De façon certes plus ponctuelle statistiquement, mais terriblement plus impactante sur un plan symbolique, on voit se multiplier des épisodes violents de la part des clients, aux conséquences pour le personnel allant du (relativement) bénin, ce pilote d’avion récemment frappé par un passager pour un vol en retard par exemple, au dramatique avec par exemple, un employé d’une boutique Bouygues Télécom poignardé par un client en 2021 pour des différends commerciaux.
Comment les employés s’organisent-ils pour tenir et pour gérer ces clients ? Les études sur le sujet font le constat récurrent d’un certain désarroi de leur part, du fait notamment d’une absence fréquente de soutien de la part de l’organisation et de son management.
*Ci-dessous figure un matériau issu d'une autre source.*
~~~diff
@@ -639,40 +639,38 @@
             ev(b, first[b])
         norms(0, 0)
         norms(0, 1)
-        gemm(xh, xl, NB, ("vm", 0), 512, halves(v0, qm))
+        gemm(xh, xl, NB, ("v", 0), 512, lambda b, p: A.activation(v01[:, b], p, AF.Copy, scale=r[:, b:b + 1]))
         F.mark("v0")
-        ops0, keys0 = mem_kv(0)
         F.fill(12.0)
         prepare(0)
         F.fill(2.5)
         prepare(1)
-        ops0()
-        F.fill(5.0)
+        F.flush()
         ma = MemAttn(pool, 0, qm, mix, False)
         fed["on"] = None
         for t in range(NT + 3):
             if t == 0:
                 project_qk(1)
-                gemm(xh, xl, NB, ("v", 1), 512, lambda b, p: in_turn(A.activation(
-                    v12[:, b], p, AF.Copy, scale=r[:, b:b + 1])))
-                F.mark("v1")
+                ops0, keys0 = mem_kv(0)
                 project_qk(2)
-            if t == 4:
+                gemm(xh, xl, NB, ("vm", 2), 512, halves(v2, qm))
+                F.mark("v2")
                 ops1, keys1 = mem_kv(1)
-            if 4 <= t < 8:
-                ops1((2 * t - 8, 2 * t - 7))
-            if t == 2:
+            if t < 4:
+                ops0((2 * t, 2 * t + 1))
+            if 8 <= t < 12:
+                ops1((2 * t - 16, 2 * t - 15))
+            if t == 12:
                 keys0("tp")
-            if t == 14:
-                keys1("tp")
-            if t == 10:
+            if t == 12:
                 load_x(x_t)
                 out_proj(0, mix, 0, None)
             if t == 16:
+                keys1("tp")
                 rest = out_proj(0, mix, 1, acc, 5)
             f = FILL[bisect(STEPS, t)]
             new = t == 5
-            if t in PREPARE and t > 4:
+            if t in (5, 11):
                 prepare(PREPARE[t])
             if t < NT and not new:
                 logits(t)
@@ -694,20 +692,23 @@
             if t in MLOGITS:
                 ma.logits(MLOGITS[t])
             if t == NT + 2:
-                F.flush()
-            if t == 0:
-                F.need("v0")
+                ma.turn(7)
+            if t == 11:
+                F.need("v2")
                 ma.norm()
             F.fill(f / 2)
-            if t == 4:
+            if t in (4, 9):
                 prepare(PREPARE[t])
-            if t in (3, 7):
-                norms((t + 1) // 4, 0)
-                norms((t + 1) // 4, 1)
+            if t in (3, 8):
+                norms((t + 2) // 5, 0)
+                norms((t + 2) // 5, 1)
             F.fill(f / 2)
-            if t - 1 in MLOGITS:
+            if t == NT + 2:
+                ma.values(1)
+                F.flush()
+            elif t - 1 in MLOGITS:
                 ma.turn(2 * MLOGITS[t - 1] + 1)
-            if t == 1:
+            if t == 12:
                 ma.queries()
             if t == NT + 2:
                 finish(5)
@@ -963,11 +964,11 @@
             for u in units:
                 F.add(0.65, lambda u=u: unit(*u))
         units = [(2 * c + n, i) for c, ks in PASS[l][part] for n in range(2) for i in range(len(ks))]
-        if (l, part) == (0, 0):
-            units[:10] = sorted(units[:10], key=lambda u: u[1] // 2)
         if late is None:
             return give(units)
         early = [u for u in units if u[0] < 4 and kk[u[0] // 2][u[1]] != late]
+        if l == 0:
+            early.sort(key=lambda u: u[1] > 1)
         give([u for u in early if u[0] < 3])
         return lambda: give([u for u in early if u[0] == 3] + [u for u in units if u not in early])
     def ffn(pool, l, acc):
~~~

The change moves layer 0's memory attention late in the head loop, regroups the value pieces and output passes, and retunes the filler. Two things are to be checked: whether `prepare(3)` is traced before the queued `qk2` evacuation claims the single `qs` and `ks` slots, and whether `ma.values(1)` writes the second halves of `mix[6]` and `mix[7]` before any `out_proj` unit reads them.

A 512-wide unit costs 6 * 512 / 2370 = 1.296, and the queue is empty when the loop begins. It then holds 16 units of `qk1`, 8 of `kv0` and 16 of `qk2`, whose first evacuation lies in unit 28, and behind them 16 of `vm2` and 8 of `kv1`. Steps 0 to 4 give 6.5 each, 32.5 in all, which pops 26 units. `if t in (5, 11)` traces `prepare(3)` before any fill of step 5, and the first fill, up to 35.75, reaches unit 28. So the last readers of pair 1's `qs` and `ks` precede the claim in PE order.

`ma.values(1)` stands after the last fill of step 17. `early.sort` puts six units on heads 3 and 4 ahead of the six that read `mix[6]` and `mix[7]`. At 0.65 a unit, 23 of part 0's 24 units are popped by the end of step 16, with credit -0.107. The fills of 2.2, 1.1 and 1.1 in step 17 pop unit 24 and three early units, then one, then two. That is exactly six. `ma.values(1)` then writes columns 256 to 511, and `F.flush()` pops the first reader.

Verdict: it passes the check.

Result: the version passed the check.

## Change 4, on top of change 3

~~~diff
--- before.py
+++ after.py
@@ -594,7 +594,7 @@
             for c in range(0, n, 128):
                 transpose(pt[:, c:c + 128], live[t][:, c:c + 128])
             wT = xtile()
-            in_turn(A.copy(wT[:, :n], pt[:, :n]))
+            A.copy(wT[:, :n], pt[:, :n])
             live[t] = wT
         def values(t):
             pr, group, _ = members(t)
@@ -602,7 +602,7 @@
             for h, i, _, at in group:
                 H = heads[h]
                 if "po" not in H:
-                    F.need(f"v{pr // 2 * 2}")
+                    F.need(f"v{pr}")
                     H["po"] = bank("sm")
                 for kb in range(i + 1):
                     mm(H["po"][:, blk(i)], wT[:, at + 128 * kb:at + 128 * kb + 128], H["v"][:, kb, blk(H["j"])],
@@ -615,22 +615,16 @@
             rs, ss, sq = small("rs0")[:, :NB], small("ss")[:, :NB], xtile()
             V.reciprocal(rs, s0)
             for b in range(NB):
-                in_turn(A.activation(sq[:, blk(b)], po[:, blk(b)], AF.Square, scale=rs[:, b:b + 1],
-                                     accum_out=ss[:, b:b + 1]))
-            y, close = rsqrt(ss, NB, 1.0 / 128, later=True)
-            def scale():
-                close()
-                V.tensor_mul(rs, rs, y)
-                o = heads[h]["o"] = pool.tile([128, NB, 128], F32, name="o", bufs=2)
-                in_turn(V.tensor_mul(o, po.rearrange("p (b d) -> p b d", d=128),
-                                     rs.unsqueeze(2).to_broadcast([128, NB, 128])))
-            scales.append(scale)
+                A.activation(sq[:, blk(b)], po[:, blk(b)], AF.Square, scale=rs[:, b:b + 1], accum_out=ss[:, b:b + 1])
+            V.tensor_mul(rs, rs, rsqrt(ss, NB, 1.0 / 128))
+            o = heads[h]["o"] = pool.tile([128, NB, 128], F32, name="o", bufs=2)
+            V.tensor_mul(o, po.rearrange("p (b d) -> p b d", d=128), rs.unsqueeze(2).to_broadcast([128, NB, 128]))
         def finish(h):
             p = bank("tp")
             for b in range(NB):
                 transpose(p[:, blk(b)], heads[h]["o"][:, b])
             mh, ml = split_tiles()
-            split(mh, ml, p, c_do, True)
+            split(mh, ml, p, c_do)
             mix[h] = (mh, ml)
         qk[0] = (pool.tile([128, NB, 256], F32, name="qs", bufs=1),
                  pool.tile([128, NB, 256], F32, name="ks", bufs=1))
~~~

Comment font-ils dès lors qu’ils se retrouvent seuls face aux clients pour gérer ces situations tendues ? Et les pratiques de terrain qui leur permettent de faire face au quotidien, d’où viennent-elles ?
C’est à ces questions que notre recherche, menée dans le contexte d’un organisme social en France, a tenté d’apporter des réponses. Les agents de cet organisme sont chargés de la gestion et de l’attribution de certaines prestations aux résidents d’un département français et rencontrent régulièrement des situations tendues avec les…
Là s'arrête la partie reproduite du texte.